Researchers have developed a novel 3D cell segmentation framework called 3DCellSeg based on deep learning, according to an article published in Scientific Reports on January 10. The model can serve as a powerful tool to detect diseases in cells, including cancer.
"Our results suggest that 3DCellSeg can serve a powerful biomedical and clinical tool, such as histo-pathological image analysis, for cancer diagnosis and grading," wrote the authors, led by Andong Wang, PhD, of the department of electrical and electronic engineering at the University of Hong Kong.
The challenge of cell segmentation
An important prerequisite for biological image processing is cell segmentation, which involves identifying cells as objects of an image and tracking those objects from one image to the next. However, accurately segmenting densely packed cells in 3D images of cell membranes remains a challenge.
Existing approaches to cell segmentation are based on machine learning, in particular deep learning using convolutional neural networks (CNNs).

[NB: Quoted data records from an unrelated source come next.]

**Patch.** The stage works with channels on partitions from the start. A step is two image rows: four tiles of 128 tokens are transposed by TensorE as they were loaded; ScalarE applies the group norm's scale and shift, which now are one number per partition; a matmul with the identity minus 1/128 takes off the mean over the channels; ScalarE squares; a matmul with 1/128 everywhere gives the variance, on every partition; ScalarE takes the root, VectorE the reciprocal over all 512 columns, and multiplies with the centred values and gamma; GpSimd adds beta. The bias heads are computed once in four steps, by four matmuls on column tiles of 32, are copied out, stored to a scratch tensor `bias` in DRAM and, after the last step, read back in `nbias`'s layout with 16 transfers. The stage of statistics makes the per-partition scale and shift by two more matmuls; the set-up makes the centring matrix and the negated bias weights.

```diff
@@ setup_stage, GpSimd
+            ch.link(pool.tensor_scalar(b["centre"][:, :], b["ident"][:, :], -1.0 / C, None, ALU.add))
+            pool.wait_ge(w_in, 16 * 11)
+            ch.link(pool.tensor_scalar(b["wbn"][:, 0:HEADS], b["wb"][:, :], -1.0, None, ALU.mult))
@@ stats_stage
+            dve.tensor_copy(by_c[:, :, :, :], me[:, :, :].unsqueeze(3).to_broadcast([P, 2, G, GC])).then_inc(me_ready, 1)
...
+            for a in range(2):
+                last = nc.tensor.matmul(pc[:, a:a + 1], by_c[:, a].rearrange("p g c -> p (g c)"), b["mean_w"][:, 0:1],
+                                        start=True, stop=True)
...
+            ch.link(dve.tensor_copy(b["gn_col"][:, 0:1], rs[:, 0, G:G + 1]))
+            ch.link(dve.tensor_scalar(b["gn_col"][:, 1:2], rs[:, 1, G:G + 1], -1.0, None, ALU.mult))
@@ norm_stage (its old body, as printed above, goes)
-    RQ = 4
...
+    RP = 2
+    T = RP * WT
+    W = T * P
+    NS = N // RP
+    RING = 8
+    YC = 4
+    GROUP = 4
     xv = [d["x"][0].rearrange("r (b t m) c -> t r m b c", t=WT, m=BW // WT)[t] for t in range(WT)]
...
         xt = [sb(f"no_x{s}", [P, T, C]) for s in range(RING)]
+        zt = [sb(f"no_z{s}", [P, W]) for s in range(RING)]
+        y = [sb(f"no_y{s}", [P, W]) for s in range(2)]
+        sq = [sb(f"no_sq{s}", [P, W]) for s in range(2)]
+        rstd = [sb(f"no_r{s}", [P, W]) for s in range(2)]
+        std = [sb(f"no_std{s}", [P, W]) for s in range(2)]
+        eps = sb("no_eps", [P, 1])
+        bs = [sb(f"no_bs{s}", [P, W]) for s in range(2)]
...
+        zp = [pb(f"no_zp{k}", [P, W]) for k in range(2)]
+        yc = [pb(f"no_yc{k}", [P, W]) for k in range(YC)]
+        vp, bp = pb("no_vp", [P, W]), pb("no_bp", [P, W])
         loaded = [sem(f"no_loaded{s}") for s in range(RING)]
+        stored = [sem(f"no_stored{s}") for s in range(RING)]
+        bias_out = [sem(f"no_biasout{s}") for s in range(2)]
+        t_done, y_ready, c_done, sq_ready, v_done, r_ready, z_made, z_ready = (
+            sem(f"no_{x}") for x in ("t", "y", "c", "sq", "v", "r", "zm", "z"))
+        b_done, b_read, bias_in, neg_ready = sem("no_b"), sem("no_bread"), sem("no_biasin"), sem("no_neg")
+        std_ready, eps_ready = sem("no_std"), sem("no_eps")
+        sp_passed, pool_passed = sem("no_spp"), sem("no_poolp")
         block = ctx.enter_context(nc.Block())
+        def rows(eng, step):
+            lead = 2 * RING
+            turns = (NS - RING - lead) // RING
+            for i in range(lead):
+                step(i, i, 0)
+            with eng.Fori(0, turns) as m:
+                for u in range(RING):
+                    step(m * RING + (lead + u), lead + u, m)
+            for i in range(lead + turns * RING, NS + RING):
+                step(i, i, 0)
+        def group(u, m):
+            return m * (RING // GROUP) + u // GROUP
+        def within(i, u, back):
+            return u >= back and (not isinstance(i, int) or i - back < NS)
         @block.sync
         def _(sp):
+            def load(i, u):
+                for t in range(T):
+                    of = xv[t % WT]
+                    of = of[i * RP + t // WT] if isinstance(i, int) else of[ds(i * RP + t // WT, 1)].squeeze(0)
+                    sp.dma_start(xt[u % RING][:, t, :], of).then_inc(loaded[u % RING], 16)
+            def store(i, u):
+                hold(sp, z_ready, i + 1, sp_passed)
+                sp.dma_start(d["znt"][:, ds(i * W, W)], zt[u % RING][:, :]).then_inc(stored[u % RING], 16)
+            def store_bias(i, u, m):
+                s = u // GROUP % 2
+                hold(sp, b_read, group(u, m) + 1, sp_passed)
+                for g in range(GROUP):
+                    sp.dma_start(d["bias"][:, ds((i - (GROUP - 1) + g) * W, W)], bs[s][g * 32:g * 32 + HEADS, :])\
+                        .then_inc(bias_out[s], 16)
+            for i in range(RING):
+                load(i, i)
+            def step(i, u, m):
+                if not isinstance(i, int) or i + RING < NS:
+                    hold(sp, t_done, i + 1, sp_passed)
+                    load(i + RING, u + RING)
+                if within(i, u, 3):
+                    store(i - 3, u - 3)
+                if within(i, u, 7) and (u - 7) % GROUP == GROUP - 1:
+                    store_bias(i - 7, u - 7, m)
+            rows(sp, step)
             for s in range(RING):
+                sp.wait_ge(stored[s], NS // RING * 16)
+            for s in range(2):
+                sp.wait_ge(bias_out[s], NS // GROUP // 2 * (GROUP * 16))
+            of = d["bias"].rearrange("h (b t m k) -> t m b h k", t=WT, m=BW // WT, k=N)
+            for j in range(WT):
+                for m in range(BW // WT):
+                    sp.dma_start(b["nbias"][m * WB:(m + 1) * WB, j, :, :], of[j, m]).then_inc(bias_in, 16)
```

However, such systems are difficult to reuse because they require the manual setting of "hyperparameters" (parameters used to control the learning process) on new datasets.

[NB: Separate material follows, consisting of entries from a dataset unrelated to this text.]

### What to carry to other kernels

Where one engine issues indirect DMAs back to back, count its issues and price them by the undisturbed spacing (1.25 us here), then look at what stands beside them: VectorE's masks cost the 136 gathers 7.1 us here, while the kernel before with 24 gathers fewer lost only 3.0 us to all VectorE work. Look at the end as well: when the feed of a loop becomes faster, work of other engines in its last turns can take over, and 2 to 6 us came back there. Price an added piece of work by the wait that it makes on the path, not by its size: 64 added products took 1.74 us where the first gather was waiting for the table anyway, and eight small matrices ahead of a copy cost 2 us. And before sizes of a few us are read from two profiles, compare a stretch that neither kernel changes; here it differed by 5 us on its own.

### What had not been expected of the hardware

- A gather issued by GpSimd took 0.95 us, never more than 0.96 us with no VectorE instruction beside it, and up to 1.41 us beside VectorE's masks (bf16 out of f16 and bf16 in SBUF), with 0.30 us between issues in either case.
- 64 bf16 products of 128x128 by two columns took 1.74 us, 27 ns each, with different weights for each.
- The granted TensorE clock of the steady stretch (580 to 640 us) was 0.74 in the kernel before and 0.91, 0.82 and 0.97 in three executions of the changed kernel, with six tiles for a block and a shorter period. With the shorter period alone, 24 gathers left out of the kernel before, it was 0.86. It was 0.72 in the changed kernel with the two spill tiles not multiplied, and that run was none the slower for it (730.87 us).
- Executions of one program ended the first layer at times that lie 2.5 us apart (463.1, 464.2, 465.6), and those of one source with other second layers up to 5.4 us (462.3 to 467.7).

A second challenge is that once a segmentation system is up and running, it typically has low accuracy in regions with densely packed ("clumped") cells, where cells in the foreground occlude those in the background, making it difficult to identify different cell instances.
Meeting the challenge
To address these challenges, the authors developed a model called 3DCellSeg with a novel two-stage processing pipeline.
The first stage is semantic segmentation, where the input is a 3D cell membrane image and the output consists of three masks, indicating whether a voxel is the cell foreground, membrane, or background, respectively. This stage uses a separate loss function specifically geared toward accurately separating clumped cells by penalizing foreground voxels when the model confidence is low, which typically occurs near cell membranes.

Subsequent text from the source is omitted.